Pittsburgh Football still searching for consistency as September closes

PITTSBURGH — The silence coming from the back of the bus offered Pittsburgh coach Pat Narduzzi all the proof he needed that his maddeningly inconsistent team remains fully engaged.

For now, that’s all Narduzzi can ask for. Well, that and the hope the small mistakes that piled up into a messy loss at North Carolina last Saturday will soon be erased. Or at least minimized.

“I’ve been on a lot of team buses through the years where … you come out of the locker room, you jump on the bus and you’re hearing some talk in the back of the bus, and you’re kind of like as a head coach or a defensive coordinator, you’re kind of like, ‘Shut up back there,'” Narduzzi said Monday. “But you know what? I was on the offensive bus, I’m talking the entire time, just silent (elsewhere). So it hurts. And I think when it hurts, that’s when you know your guys care.”
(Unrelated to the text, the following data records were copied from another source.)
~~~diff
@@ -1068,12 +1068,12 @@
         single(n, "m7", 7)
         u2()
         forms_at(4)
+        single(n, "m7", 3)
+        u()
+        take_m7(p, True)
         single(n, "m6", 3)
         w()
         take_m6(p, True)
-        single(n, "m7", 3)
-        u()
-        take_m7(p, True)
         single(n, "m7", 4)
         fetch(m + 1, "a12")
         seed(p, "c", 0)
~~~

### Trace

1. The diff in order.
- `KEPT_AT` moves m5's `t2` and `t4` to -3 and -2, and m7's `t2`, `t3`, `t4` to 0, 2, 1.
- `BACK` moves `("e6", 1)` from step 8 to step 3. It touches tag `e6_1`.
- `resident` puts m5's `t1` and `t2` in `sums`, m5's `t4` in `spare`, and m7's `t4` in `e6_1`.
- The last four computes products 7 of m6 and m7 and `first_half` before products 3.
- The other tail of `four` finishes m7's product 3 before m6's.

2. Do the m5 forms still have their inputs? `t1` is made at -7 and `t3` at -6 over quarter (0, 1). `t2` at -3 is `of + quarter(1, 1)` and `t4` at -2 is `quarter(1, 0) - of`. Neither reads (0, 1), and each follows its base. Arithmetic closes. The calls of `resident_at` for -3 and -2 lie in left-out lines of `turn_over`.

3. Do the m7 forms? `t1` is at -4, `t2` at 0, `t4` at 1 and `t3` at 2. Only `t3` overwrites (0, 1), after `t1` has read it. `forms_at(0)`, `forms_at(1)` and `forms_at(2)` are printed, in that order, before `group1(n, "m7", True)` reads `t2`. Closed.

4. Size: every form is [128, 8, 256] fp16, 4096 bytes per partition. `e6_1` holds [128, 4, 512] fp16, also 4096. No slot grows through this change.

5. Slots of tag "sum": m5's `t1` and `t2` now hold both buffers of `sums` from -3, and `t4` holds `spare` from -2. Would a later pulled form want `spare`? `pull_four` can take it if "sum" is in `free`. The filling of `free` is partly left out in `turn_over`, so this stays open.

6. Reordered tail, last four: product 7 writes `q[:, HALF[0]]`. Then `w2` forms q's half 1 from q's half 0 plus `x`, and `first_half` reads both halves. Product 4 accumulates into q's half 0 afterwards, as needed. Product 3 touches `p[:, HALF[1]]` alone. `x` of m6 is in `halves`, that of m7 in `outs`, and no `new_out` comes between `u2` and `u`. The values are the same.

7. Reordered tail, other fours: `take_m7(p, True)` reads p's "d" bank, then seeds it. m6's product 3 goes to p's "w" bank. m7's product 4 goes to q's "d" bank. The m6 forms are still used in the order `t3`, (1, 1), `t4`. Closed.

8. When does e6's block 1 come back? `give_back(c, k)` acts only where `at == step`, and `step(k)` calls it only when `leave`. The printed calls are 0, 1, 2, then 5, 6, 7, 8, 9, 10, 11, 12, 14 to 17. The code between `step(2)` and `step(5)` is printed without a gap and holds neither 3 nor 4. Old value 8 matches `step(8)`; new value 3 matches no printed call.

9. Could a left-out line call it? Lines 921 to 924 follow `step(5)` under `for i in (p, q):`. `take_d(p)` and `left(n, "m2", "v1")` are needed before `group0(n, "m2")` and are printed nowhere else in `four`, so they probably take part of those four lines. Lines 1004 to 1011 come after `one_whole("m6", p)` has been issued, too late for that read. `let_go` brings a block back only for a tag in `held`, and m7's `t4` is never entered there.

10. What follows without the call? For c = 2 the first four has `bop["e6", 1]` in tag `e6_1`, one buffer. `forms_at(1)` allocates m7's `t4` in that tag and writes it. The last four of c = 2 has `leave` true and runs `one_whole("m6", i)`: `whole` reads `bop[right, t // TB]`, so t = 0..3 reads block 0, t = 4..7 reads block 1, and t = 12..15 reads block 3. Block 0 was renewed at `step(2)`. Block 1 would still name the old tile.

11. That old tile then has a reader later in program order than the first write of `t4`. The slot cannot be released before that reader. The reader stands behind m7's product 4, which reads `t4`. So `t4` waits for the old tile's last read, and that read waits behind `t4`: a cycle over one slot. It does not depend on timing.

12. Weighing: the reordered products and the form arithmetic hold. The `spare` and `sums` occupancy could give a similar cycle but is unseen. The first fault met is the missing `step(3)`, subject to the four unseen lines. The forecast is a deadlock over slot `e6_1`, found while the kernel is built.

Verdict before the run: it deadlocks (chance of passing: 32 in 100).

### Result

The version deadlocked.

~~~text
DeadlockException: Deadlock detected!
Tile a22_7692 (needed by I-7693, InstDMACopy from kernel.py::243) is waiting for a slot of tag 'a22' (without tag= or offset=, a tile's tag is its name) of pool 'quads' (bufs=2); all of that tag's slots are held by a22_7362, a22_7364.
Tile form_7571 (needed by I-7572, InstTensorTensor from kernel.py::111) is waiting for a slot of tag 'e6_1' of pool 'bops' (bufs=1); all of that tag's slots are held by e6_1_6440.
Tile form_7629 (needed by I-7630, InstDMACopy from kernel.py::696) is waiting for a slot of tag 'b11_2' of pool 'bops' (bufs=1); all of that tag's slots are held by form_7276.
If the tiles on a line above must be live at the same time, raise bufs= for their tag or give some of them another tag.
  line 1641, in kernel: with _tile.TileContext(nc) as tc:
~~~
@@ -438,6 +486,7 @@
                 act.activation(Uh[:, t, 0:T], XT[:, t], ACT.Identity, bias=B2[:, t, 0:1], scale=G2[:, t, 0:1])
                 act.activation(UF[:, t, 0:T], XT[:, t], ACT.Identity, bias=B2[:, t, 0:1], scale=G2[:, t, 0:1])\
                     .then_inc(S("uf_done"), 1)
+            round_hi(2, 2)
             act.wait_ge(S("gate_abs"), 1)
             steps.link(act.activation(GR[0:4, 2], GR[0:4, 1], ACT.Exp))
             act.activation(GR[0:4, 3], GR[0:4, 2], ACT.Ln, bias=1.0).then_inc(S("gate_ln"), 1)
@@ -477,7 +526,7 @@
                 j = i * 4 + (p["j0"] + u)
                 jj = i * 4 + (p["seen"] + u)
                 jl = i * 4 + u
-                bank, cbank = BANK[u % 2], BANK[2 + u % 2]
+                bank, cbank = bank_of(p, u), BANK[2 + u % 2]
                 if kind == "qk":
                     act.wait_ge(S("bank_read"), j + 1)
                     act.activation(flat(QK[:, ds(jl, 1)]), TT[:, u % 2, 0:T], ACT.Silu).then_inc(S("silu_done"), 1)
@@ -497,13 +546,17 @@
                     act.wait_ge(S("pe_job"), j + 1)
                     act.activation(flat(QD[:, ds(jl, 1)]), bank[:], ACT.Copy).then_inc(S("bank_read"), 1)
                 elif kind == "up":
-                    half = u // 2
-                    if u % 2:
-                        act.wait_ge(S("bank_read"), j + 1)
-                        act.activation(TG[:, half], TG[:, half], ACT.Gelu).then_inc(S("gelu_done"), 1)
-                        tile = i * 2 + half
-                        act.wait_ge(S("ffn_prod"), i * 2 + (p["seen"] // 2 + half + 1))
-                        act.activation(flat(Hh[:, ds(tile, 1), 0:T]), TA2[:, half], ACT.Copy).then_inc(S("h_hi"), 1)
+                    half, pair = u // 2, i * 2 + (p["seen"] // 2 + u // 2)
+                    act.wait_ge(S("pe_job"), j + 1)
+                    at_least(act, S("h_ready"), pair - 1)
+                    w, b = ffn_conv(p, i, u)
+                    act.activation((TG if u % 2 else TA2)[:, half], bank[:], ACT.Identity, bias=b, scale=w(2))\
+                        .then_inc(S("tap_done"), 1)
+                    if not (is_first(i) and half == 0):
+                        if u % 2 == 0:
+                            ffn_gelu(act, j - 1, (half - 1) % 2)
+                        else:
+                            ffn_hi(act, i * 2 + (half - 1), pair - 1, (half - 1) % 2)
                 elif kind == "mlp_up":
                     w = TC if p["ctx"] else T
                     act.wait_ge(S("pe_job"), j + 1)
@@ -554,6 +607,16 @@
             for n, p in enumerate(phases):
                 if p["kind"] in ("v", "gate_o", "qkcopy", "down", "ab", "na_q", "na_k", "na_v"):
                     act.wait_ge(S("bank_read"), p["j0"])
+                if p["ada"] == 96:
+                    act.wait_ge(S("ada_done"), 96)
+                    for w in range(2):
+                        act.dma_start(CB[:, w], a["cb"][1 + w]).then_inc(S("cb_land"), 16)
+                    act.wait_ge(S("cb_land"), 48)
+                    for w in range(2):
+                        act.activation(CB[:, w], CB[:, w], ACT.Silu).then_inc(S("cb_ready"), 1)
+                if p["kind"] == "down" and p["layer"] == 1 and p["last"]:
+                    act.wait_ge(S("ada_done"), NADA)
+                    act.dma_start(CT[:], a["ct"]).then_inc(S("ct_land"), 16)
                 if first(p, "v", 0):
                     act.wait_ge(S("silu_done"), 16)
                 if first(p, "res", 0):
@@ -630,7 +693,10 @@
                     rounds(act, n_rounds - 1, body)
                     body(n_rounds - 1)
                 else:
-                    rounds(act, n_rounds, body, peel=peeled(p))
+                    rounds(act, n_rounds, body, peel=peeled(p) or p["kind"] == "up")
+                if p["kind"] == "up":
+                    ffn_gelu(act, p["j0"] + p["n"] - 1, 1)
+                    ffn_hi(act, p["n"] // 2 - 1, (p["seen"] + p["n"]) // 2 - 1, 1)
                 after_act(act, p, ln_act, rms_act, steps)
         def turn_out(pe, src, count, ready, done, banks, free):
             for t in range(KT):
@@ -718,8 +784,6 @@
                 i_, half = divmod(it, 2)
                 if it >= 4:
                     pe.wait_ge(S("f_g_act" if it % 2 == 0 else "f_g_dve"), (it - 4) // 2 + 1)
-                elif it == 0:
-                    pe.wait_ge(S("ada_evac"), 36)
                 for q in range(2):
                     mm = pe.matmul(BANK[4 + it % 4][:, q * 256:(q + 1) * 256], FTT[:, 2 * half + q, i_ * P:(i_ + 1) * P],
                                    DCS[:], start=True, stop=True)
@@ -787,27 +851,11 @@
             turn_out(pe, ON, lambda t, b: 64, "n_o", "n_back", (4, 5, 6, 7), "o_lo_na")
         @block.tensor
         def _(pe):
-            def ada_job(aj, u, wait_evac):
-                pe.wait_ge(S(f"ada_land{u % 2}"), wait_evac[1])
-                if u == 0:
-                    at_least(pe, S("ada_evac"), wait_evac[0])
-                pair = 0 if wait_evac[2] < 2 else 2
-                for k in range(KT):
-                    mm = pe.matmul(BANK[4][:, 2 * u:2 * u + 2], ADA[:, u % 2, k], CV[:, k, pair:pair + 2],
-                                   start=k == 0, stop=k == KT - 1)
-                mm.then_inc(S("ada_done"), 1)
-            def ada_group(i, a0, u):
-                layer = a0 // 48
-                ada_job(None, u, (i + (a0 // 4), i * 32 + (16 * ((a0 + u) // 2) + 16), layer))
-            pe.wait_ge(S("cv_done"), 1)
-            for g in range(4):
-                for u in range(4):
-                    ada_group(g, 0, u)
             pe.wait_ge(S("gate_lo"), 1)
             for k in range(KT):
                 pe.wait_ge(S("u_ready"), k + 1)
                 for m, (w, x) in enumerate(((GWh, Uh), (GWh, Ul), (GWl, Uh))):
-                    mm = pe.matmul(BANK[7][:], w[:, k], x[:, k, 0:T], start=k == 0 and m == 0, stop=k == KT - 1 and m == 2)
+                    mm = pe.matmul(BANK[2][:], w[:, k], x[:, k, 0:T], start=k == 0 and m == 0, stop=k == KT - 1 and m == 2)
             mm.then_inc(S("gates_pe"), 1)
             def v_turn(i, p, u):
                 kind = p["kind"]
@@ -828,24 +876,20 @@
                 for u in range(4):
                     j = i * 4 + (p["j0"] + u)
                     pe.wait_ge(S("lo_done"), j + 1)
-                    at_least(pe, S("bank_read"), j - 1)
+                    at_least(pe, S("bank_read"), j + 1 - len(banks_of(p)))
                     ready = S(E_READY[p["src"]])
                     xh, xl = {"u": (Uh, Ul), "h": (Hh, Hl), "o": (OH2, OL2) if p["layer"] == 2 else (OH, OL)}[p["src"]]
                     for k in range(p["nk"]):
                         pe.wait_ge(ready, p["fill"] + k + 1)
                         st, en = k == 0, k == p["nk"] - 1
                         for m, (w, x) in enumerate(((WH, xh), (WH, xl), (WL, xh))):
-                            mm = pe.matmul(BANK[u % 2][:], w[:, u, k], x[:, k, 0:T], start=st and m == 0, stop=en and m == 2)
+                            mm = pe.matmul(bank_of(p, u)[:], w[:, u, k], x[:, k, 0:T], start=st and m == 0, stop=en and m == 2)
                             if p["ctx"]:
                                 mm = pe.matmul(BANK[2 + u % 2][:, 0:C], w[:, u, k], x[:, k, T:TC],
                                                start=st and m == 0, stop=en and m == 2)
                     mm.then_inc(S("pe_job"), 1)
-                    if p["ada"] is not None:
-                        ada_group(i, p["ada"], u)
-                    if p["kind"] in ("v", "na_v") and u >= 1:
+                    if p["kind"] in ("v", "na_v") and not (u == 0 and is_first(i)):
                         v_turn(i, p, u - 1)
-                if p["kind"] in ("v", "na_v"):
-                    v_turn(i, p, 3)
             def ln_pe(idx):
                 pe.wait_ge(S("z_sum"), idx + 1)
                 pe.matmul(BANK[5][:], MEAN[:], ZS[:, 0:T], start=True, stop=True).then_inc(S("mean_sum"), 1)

Caring is one thing. Winning is another, something that’s proven elusive all six times the Panthers have faced the Tar Heels since Pitt entered the Atlantic Coast Conference in 2013. This one may have been the most painful. The Panthers led at halftime against a team that had won just one of its previous 13 games against Power Five conference opponents.

And then it all went away. A penalty here. A fumble there. A 38-35 loss that dropped Pitt to 2-2 heading into its most difficult stretch of the season. Three of the Panthers’ next four games are against Top 25 teams. Pitt visits No. 13 Central Florida on Saturday, then hosts surprising Syracuse followed by a visit to No. 8 Notre Dame and a meeting with No. 22 Duke.

The Panthers likely need a split to have a legitimate shot at reaching a bowl game after missing out in 2017. Not that Narduzzi wants to talk about it. It’s still September.

“Things happen during a game,” Pittsburgh head coach Pat Narduzzi said. “It is moving fast out there, and you’ve got to think fast, you’ve got to be locked in. And again, I think our kids are locked in, but you’re going to have mistakes. I’ve never been in a game where you’re not going to have mistakes. But again, one less mistake and we win the football game.”